The ocean is an important heat sink and has taken up over 90% of the extra heat absorbed by the Earth system over the last century. There is natural variation in the amount of heat being taken up by the ocean. This is part of the reason why the observed increase in surface temperatures has not been uniform in the past. All studies including this latest one agree that the ocean above 2000 m is absorbing a significant amount of heat and this is the main focus of studies trying to detect and attribute global warming. The study of the ocean below 2000m is interesting from a scientific point of view but is less relevant to the study of climate change because it takes a very long time for heat to mix to these lower layers. Heat is transferred to the deep ocean by the movement of water masses – the mixing driven by the small-scale movement of water molecules is too slow to be of much significance. Due to the locations of the major ocean currents, parts of the deep ocean such as the western Atlantic and the Southern Ocean in the Antarctic have been in contact with the surface relatively recently, meaning they would be expected to have warmed due to global warming. By contrast, much of the Pacific Ocean below 1500 m has not been in contact with the surface for around a thousand years – something that has been demonstrated by studying the radioactive decay of carbon-14 atoms in a technique similar to the carbon dating of objects (Matsumoto, 2007 – see figure 2).

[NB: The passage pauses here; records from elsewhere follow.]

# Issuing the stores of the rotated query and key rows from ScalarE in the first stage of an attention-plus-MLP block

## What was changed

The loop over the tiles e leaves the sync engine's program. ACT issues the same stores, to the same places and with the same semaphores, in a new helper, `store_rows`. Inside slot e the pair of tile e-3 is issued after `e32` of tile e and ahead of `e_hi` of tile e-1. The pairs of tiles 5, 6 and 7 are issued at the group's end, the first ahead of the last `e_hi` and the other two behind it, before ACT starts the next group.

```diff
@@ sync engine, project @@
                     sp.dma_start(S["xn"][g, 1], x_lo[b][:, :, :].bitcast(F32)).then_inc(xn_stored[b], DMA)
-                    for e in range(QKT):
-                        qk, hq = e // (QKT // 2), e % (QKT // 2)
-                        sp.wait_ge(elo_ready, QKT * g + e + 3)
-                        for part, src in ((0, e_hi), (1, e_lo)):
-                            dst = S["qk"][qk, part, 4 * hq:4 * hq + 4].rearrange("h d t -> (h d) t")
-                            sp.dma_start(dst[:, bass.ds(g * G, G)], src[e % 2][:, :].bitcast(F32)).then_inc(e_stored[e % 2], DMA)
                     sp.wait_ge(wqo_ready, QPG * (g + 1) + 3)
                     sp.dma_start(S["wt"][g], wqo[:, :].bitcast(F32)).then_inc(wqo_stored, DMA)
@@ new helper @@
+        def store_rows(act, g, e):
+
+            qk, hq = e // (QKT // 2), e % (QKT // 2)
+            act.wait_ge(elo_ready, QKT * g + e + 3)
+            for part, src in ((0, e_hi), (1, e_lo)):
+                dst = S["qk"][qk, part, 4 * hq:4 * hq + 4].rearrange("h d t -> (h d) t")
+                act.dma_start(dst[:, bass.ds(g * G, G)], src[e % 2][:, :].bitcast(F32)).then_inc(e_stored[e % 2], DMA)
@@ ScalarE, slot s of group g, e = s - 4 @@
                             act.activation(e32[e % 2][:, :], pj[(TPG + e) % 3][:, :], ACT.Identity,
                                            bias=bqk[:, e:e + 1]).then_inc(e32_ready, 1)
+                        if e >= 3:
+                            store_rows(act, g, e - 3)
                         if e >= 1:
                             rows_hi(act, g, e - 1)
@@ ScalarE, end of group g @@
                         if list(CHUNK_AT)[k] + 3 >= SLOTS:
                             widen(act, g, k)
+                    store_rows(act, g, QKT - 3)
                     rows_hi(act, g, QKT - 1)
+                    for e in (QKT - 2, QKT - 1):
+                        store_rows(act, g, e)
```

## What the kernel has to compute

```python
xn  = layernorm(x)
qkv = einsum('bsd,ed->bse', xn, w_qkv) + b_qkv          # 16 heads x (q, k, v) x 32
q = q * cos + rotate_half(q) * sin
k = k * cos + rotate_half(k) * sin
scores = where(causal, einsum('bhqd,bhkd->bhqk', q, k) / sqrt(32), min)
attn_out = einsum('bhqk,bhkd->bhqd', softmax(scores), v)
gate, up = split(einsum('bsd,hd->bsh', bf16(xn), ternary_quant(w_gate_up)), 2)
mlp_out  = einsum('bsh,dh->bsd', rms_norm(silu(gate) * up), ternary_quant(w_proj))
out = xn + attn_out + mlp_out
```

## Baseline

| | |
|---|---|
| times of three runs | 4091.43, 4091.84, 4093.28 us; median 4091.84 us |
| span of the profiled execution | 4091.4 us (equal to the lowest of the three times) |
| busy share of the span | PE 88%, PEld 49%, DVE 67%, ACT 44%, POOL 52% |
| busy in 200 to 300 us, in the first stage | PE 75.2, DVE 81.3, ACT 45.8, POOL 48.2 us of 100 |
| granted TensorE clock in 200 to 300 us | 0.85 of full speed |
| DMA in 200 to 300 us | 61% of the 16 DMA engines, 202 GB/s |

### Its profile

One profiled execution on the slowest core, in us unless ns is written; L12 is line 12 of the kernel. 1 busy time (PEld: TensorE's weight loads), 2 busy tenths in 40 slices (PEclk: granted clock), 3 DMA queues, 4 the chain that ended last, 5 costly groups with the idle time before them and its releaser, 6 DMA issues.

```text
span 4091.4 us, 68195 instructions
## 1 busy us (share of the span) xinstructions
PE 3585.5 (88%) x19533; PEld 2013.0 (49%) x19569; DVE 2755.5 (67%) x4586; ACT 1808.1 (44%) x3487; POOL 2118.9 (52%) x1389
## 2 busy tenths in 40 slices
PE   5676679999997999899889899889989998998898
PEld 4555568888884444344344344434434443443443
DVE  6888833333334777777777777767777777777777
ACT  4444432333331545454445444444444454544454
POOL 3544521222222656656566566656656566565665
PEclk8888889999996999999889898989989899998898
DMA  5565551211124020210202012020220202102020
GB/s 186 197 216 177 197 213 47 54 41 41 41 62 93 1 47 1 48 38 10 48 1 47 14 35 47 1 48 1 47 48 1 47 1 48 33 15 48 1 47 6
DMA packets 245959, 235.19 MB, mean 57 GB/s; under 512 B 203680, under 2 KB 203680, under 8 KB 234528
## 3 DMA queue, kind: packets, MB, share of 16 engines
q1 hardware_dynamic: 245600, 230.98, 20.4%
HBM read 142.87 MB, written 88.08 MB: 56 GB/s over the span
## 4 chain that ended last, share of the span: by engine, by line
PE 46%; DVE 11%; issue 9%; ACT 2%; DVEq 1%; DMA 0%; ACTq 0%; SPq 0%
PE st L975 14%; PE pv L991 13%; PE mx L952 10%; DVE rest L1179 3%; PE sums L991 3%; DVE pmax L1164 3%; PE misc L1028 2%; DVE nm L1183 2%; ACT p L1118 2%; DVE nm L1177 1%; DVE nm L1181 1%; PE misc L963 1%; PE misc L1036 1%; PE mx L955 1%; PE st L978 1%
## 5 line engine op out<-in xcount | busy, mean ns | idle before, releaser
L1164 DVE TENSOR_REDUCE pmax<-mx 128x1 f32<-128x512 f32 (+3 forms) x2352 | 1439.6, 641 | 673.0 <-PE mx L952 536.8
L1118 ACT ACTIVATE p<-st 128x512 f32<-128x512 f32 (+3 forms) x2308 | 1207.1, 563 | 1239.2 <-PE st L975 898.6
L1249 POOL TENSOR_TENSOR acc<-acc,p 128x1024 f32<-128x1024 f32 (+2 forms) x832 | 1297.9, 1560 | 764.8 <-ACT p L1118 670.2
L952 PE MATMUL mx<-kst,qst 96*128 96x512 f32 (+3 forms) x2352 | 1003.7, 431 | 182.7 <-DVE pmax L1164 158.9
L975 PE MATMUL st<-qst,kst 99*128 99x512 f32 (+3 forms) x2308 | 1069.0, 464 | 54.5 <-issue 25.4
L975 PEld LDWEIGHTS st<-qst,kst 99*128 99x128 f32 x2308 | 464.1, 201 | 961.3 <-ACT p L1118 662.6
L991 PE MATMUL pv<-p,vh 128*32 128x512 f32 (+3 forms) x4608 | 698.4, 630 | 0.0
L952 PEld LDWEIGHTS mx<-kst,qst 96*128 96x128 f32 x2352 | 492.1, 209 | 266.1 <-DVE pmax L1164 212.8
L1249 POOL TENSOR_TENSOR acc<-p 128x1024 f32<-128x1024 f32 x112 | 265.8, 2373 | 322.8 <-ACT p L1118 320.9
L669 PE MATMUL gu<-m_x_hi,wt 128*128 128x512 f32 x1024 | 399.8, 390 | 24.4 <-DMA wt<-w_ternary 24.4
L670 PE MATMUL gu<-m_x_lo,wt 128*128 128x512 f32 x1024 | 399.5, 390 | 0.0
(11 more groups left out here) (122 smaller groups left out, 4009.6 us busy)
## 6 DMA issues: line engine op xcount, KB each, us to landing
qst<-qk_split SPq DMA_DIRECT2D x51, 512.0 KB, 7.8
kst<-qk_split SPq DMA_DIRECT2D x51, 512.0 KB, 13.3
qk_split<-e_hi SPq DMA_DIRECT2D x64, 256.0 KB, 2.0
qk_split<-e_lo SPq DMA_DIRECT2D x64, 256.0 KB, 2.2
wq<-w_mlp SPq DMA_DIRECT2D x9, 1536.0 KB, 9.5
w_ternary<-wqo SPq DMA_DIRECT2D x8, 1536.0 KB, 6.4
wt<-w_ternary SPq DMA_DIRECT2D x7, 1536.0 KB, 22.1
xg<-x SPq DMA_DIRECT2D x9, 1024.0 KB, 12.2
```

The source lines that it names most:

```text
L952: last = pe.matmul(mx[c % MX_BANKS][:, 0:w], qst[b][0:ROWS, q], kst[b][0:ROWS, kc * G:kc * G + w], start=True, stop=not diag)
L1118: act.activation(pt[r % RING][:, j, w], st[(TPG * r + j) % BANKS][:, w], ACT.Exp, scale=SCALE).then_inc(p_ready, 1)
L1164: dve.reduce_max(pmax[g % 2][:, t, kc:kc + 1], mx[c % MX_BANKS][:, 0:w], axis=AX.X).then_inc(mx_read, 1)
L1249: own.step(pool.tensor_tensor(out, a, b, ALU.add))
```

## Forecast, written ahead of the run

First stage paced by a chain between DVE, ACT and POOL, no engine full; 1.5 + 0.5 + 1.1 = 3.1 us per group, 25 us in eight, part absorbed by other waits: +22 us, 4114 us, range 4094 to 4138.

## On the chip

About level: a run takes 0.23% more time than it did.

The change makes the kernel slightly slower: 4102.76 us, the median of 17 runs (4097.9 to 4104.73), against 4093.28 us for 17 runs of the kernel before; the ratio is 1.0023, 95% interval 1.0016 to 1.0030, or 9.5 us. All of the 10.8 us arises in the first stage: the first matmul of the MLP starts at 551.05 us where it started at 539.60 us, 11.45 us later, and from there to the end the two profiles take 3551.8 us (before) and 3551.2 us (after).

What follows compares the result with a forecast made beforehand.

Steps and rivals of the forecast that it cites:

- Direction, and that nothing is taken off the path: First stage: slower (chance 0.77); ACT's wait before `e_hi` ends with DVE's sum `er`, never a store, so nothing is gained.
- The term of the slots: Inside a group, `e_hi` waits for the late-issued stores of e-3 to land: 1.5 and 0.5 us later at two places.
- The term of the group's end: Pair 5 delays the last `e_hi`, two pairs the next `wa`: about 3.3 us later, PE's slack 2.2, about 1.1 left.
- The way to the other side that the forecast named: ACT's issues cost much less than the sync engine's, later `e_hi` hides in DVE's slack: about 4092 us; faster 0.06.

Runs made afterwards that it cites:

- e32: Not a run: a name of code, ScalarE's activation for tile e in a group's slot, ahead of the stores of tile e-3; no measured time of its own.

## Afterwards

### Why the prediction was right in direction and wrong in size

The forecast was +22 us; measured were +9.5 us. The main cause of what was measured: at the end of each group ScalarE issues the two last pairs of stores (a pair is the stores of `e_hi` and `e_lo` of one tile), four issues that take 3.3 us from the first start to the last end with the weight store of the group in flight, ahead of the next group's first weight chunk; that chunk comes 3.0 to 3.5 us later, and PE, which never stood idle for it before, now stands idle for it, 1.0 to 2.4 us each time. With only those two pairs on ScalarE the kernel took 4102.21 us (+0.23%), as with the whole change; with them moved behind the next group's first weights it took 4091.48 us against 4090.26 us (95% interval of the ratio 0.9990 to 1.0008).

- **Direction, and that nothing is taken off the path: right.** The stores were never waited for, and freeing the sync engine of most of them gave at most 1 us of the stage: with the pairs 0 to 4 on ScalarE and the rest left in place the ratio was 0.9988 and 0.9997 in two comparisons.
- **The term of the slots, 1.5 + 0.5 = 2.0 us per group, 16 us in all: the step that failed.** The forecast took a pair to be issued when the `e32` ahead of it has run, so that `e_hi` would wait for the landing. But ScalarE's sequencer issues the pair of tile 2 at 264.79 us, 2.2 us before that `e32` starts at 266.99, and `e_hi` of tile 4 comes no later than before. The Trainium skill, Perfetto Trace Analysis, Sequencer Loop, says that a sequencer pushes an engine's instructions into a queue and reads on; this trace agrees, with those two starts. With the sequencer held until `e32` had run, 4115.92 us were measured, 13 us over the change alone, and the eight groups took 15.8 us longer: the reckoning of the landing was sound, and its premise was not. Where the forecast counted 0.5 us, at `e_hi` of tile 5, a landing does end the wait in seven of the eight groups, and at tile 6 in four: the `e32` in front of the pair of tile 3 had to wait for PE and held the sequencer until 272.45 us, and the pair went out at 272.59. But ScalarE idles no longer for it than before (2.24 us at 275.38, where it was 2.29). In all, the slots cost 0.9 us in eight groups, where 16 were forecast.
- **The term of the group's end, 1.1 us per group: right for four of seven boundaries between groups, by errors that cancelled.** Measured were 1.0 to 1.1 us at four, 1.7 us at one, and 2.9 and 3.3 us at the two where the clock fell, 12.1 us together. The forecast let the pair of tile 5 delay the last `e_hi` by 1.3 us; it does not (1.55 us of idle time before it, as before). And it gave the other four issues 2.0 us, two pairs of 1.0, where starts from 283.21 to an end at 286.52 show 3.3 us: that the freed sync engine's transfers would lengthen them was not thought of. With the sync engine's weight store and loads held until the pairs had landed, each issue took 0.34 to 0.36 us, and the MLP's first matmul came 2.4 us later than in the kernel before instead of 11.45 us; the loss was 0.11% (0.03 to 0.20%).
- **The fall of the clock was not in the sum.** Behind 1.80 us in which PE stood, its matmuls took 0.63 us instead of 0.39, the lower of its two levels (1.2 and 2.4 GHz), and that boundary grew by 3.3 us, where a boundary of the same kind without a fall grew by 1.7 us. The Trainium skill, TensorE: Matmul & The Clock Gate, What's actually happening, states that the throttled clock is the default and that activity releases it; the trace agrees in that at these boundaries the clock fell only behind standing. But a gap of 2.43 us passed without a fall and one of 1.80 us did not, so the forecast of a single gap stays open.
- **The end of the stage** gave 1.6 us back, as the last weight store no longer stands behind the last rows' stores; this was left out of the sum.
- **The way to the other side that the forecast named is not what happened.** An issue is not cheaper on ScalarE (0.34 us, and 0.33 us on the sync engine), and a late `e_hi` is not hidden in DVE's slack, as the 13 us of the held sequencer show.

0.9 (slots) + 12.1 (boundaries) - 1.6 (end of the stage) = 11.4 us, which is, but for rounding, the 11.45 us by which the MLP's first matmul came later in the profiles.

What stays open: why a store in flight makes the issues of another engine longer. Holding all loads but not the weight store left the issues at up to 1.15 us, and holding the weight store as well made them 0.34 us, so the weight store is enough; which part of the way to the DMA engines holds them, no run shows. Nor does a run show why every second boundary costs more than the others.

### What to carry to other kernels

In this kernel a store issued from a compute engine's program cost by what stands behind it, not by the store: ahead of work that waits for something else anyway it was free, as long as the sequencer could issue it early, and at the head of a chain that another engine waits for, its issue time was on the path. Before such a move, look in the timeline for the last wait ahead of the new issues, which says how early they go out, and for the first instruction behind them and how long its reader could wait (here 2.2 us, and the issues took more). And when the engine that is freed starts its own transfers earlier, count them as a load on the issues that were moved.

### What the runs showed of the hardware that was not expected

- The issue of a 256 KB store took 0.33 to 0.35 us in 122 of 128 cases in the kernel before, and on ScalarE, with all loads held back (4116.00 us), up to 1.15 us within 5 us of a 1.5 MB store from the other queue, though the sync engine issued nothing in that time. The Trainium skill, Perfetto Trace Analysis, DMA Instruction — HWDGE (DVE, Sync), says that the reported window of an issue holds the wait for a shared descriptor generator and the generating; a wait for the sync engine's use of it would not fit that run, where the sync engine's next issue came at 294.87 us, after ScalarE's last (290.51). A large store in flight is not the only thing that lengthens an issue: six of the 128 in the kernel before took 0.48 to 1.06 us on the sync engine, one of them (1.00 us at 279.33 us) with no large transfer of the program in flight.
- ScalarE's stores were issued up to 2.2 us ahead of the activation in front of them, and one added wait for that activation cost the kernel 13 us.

Christopher Booker writes, “Prof Carl Wunsch … has produced a paper suggesting not only that the warmists have no real evidence to support their claim other than computer modelling, but that the deeper levels of the oceans have, if anything, not been warming but cooling recently, thanks to climate changes dating back centuries.”
In the paper under discussion, Bidecadal Thermal Changes in the Abyssal Ocean, Wunsch looks at observations of ocean heat content. He found that the ocean as a whole and the top 700 m had gained heat since 1993, but that there had been an overall decline in heat content below 2000 m according to the available data. There has been a warming in the regions of the deep ocean below 2000 m where it would be expected due to the transport of water from the surface to the abyss by major ocean currents, i.e. the western Atlantic Ocean and the Southern Ocean (see figure 3). There was an observed cooling below 2000 m in other parts of the ocean including most of the Pacific. Much of the deep Pacific Ocean would not be expected to have warmed due to climate change because the water has not been in recent contact with the surface (figure 2). The available observations are very sparse and only about a third of the water below 2000 m was sampled at all during the period under discussion, meaning it is not known whether these results reflect a genuine cooling below 2000 m. Because there was heating in some places and cooling in others, it is particularly hard to accurately determine the mean from very sparse observations. The main conclusion of Wunsch, 2014 was in fact that more observations are needed to improve our understanding of processes involved in transporting water to the deep ocean. This is a subject which has received relatively little attention, with much more research effort being concentrated on the upper ocean. It is likely that this is partially due to the difficulty involved in observing the ocean at depth, and partly because the upper ocean is of interest due to its direct impact on weather patterns, for example through its role in the formation of El Niño and La Niña conditions. None of this changes the fact that the Earth system as whole is gaining heat, and that a significant proportion of that heat is being taken up by the ocean, mostly in the top 700 m. The paper doesn’t significantly change our understanding of the pause in surface temperature rise. We know that natural processes do change the amount of heat taken up by the ocean over time, and that surface temperature rise has not been uniform in the past. However, precisely quantifying how much heat has been taken up by the deep ocean is still not possible with current observations.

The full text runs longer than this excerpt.